Right now, that document lives in error.h.  Has it outgrown that home?

>> The #1 reason for such awkward functions is lazy thinking + eager
>> typing: by treating anything that can go wrong as an error for the
>> caller to handle, I can replace thinking about what may go wrong and
>> what must not go wrong by typing up a bunch of error paths.  Great time
>> saver as long as I stick to the time-honored strategy of not bothering
>> to test my error paths.
>
> Not all are easily testable :( Or do you have a recomendation? Like
> forcing an error in the code while developing, so the path is checked?

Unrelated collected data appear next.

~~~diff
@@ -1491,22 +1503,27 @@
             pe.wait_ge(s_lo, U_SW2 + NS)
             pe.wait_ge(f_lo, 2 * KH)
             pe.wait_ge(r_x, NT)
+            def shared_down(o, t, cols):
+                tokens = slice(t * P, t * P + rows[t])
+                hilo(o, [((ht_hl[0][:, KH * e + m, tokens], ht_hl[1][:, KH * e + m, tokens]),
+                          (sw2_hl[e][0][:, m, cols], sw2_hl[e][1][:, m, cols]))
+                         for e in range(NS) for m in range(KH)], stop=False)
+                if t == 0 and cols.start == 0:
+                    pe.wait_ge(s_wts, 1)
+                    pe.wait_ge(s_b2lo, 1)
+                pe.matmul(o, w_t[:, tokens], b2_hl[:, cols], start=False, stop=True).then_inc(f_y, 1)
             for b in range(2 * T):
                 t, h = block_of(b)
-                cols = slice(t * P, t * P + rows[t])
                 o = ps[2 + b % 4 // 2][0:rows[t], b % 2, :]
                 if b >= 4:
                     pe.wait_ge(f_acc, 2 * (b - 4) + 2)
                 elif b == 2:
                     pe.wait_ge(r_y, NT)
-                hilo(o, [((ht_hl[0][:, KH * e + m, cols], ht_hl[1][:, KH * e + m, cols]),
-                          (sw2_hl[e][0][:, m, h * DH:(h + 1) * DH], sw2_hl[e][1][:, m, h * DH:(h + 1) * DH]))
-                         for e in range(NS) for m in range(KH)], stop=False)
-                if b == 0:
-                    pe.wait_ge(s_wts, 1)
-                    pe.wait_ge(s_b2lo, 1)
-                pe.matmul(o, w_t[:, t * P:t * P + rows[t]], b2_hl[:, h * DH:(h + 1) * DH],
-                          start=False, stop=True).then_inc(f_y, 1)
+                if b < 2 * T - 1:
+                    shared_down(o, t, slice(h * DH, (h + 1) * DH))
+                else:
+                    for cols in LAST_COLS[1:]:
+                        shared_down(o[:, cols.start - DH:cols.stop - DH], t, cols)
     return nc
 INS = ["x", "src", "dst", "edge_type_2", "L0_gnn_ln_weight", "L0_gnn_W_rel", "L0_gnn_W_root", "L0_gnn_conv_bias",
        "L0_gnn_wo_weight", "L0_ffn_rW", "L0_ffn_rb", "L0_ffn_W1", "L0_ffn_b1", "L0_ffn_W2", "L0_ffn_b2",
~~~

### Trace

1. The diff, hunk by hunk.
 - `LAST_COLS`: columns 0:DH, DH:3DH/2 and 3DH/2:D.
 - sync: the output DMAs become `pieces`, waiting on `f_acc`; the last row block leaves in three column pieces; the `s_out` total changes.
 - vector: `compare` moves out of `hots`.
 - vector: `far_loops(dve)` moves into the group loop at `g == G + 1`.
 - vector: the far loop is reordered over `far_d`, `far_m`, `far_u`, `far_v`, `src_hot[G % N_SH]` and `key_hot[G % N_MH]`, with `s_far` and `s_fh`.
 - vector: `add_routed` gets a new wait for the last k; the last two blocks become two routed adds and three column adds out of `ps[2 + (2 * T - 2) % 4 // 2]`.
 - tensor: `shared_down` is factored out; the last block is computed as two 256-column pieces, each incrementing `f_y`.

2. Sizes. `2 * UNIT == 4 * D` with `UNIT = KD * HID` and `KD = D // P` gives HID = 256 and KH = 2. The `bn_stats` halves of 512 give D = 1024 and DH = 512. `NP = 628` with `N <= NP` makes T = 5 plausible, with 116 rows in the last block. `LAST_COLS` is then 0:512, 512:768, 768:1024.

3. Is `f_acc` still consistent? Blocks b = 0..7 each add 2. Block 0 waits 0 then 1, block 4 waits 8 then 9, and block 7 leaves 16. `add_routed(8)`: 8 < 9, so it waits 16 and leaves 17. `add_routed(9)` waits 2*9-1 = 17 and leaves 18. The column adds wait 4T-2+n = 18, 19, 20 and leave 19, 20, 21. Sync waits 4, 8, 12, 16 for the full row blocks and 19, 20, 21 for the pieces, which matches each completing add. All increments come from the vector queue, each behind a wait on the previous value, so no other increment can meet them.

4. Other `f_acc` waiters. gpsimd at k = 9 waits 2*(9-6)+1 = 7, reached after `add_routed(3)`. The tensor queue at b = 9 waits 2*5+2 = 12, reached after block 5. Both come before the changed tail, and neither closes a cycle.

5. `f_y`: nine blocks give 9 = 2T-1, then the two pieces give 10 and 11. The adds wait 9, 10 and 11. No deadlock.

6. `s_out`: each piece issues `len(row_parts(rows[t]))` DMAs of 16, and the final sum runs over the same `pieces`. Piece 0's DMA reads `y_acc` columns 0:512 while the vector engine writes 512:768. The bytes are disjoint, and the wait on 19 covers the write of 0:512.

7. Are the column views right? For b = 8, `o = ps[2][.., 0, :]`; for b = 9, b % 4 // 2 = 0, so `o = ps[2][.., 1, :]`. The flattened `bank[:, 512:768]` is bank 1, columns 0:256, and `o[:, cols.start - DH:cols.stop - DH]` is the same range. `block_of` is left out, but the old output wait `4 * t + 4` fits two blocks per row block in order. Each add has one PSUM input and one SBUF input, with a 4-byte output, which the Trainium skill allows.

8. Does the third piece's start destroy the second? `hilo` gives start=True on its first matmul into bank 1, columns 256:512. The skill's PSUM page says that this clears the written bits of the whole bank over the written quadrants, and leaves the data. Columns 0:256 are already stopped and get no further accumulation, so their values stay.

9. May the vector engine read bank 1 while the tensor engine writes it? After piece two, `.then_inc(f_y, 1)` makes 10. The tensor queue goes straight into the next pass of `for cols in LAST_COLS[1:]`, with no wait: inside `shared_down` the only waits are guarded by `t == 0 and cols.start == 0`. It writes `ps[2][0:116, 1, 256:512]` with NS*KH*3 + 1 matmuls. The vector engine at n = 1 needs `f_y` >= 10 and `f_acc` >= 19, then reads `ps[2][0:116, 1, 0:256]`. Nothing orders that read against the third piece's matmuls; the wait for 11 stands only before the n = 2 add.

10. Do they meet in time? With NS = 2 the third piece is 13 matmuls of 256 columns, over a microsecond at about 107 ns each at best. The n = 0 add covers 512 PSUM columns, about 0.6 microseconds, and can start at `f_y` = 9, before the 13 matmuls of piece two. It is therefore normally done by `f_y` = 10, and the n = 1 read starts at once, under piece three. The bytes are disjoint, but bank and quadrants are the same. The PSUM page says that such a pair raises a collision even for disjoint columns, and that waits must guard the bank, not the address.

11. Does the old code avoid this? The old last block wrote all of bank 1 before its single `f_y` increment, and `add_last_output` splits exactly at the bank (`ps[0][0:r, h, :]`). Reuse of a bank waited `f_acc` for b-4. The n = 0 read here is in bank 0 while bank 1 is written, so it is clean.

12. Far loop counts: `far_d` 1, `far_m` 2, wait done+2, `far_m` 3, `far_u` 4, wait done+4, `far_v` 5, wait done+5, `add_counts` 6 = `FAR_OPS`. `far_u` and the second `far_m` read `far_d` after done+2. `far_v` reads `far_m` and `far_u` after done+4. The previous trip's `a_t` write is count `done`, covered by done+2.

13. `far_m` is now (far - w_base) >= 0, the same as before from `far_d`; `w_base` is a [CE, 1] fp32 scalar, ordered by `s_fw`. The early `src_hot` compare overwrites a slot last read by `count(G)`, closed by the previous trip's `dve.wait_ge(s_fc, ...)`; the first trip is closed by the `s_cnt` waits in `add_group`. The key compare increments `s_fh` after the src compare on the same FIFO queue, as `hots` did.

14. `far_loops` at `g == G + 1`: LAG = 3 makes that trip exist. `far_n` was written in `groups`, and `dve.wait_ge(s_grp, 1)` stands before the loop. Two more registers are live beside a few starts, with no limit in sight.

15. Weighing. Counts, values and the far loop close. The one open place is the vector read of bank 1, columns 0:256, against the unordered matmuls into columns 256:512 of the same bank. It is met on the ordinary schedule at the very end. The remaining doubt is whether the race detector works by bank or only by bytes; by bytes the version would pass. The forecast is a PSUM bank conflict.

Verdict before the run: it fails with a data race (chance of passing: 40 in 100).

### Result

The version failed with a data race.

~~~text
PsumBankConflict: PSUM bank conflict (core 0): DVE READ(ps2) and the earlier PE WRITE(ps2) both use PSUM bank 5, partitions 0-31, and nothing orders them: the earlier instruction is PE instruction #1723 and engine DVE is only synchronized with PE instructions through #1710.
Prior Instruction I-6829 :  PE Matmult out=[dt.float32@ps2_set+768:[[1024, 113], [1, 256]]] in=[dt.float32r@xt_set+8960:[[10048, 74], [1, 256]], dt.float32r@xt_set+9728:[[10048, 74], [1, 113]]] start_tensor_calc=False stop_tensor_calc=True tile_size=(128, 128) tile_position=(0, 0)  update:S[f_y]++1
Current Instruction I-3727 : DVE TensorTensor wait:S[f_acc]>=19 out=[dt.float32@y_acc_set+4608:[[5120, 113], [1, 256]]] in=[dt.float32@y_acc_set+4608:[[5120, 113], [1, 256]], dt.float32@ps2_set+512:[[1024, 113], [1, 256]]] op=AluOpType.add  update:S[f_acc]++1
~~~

I prefer to at least understand how errors can happen.  The
understanding often leads to a way to test, or to the realization that
it's actually a programming error.

When the way to test requires some "unobtanium", i.e. hardware or
software I can't access or set up with reasonable effort, I feel okay
adding mockup code for testing, as a best effort.  Proper test coverage
is then up to the people with the necessary access and knowledge.

There will always be the occasional edge case where you have to settle
for less than proper testing.  That's okay, life is short.  All I really
ask for is to at least *think* about the error paths and their testing.